На исходе второй ночи у Белого дома этот карнавал иссяк и уступил место тревожному ожиданию. Поползли слухи, что в Кубинке приземлились самолеты Псковской дивизии ВДВ и она выдвигается в Москву для разгона защитников Белого дома. Потребовались добровольцы, чтобы построить живой щит поперек Новоарбатского моста, и вызвались три десятка мужчин. Мы встали на мосту у гостиницы «Украина». Была холодная звездная ночь, от реки поднимался туман, мы напряженно вглядывались в пустой Кутузовский проспект, ожидая, что вот- вот у Дорогомиловской заставы появятся огни «Уралов» с десантурой. И в ту минуту на мосту, в районе, где я родился и вырос, в сотне метров от школы, где я ходил в младшие классы, дрожа от сырости или чего-то еще, сцепившись локтями с соседями в цепи, я почувствовал себя гражданином страны. Память места и чувство малой родины соединились с ощущением истории и с небывалой человеческой солидарностью. Никогда больше в последующие годы я не испытывал этого чувства — разве что двадцать лет спустя, на Сахарова и Болотной. Люди, стоявшие на киевском Майдане, и в 2004-м, и в 2014 году, говорили о точно таком же ощущении — да собственно, август 1991-го и был нашим Майданом, на котором родилось российское гражданское общество и который легитимизировал тогдашнюю власть.

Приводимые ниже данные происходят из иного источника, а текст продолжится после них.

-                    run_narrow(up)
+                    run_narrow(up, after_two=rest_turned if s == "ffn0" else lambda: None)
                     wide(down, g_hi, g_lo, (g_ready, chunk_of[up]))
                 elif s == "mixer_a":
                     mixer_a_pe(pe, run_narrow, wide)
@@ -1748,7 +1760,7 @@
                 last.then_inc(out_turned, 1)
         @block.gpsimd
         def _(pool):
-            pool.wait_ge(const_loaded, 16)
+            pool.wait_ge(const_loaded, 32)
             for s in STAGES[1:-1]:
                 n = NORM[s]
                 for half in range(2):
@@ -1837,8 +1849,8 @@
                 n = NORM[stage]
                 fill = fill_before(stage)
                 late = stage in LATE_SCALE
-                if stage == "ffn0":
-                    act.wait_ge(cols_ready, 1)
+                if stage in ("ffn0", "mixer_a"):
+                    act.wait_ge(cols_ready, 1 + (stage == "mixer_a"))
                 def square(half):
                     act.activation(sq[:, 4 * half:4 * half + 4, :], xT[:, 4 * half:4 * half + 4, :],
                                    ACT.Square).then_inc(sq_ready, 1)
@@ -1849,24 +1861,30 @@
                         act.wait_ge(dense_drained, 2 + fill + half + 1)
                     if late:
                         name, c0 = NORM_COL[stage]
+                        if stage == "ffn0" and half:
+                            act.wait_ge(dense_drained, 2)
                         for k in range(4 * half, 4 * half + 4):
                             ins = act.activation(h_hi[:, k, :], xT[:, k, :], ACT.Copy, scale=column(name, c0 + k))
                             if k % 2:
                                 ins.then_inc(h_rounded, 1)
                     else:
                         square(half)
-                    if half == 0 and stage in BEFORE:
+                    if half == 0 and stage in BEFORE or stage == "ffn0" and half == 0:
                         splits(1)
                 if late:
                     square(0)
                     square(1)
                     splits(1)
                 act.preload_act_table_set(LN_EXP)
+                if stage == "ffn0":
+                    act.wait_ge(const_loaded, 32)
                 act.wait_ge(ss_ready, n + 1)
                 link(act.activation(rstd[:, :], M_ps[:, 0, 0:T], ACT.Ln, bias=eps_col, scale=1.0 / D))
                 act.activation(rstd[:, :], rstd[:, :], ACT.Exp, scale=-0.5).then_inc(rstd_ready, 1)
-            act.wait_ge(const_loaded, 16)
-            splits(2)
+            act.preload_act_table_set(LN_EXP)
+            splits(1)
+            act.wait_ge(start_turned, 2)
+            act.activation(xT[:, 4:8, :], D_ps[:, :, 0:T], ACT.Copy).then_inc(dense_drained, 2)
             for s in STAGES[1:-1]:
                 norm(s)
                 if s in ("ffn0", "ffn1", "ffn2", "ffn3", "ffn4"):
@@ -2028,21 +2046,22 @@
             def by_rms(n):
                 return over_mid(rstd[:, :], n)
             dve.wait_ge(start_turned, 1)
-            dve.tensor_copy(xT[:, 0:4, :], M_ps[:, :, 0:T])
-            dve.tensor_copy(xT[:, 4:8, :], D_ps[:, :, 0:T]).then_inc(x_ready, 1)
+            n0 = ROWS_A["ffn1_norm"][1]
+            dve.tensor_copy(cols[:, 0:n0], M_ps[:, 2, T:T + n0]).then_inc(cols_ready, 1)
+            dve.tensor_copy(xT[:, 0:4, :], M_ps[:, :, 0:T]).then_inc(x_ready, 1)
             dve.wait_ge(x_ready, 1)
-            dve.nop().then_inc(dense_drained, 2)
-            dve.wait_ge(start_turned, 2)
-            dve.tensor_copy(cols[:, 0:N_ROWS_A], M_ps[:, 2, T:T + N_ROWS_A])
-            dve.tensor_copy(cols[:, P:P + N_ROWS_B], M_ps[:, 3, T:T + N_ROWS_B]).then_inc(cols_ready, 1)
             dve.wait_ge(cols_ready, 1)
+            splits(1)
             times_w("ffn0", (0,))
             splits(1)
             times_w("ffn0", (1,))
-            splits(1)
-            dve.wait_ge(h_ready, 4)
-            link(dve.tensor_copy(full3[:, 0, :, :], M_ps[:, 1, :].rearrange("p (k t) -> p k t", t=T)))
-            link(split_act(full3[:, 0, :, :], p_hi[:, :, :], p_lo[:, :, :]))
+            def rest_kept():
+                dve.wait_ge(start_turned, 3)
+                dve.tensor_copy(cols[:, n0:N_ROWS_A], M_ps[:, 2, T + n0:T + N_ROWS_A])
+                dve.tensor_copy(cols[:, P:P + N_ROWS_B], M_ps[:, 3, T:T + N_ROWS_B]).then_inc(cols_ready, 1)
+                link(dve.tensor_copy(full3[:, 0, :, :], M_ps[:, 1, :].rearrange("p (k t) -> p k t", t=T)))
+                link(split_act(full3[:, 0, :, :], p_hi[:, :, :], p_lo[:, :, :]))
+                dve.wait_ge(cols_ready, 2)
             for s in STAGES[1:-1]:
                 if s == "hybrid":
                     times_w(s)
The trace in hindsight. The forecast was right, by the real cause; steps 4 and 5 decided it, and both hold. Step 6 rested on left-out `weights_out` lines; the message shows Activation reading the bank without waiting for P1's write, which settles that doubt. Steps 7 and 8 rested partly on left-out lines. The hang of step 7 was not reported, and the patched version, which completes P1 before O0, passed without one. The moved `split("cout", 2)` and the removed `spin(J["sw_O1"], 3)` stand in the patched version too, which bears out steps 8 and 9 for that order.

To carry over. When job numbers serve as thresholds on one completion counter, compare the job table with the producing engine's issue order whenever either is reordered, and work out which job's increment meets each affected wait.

А потом настало утро. Десантники были остановлены у МКАДа, туман рассеялся, ГКЧП с повинной полетел в Форос, но был арестован, на Лубянке скинули железного Феликса. Пустые советские картонки разметал ветер, и началась настоящая, недетская, жесткая, но свободная жизнь. Четверть века спустя все это кажется древним преданием. Более того, пружина истории, до отказа сжатая в те дни, распрямилась и вернулась в исходное положение. Из сегодняшнего дня представляется, что в итоге победил не Ельцин, а ГКЧП: в стране свернуты все демократические преобразования и фактически введена однопартийная система и цензура, идет милитаризация экономики и общества, страной управляют чекисты. К 25-летию путча в 2016-м осталось вернуть на Лубянку Дзержинского, хорошо сохранившегося в парке «Музеон», чтобы история полностью закольцевалась. От августовского чувства свободы мало что осталось — разве что свобода внутренняя, которую сложно отнять. Зато осталось — и еще больше укрепилось — чувство абсурда и фальши.
Фальшь — вот то главное, что роднит действия власти в августе 1991-го и сегодня. Сегодняшняя российская власть столь же сущностно пуста и иллюзорна, как и ее бездарные предшественники из ГКЧП, не сумевшие даже толком организовать государственный переворот. Неспособная ни к реформам, ни к масштабным репрессиям, она производит лишь медийные спектакли, типа уничтожения продуктов, симулякры, наподобие Новороссии и «русского мира», и фейки, вроде «распятого мальчика» на Донбассе или «изнасилованной девочки» в Германии, изготовленные в студиях «Останкино».
С точки зрения большой истории, происходящее сегодня — лишь продолжение августа 1991 года, очередной акт долгого процесса распада Империи, который идет нелинейно, через лихорадки, коллапсы, ампутации и ремиссии. Тогда в Алма-Ате и Сумгаите, в Вильнюсе и Риге, у Белого дома и в Беловежской пуще, сегодня — в Донбассе и Приднестровье, на Майдане и в Крыму — мучительно и неловко умирает Империя, и очередной этап, кажется, близок к завершению. Конечным итогом этих трансформаций должно стать российское национальное государство, пережившее, подобно Франции и Британии, свою постимперскую травму, умеющее жить в мире с соседями и помнящее о собственных корнях. Будущая Россия еще назовет август 1991-го праздником, вспомнит граждан на баррикадах, Дзержинского с петлей на шее и Ельцина на танке и, поклонившись, скажет ему: спасибо деду за победу!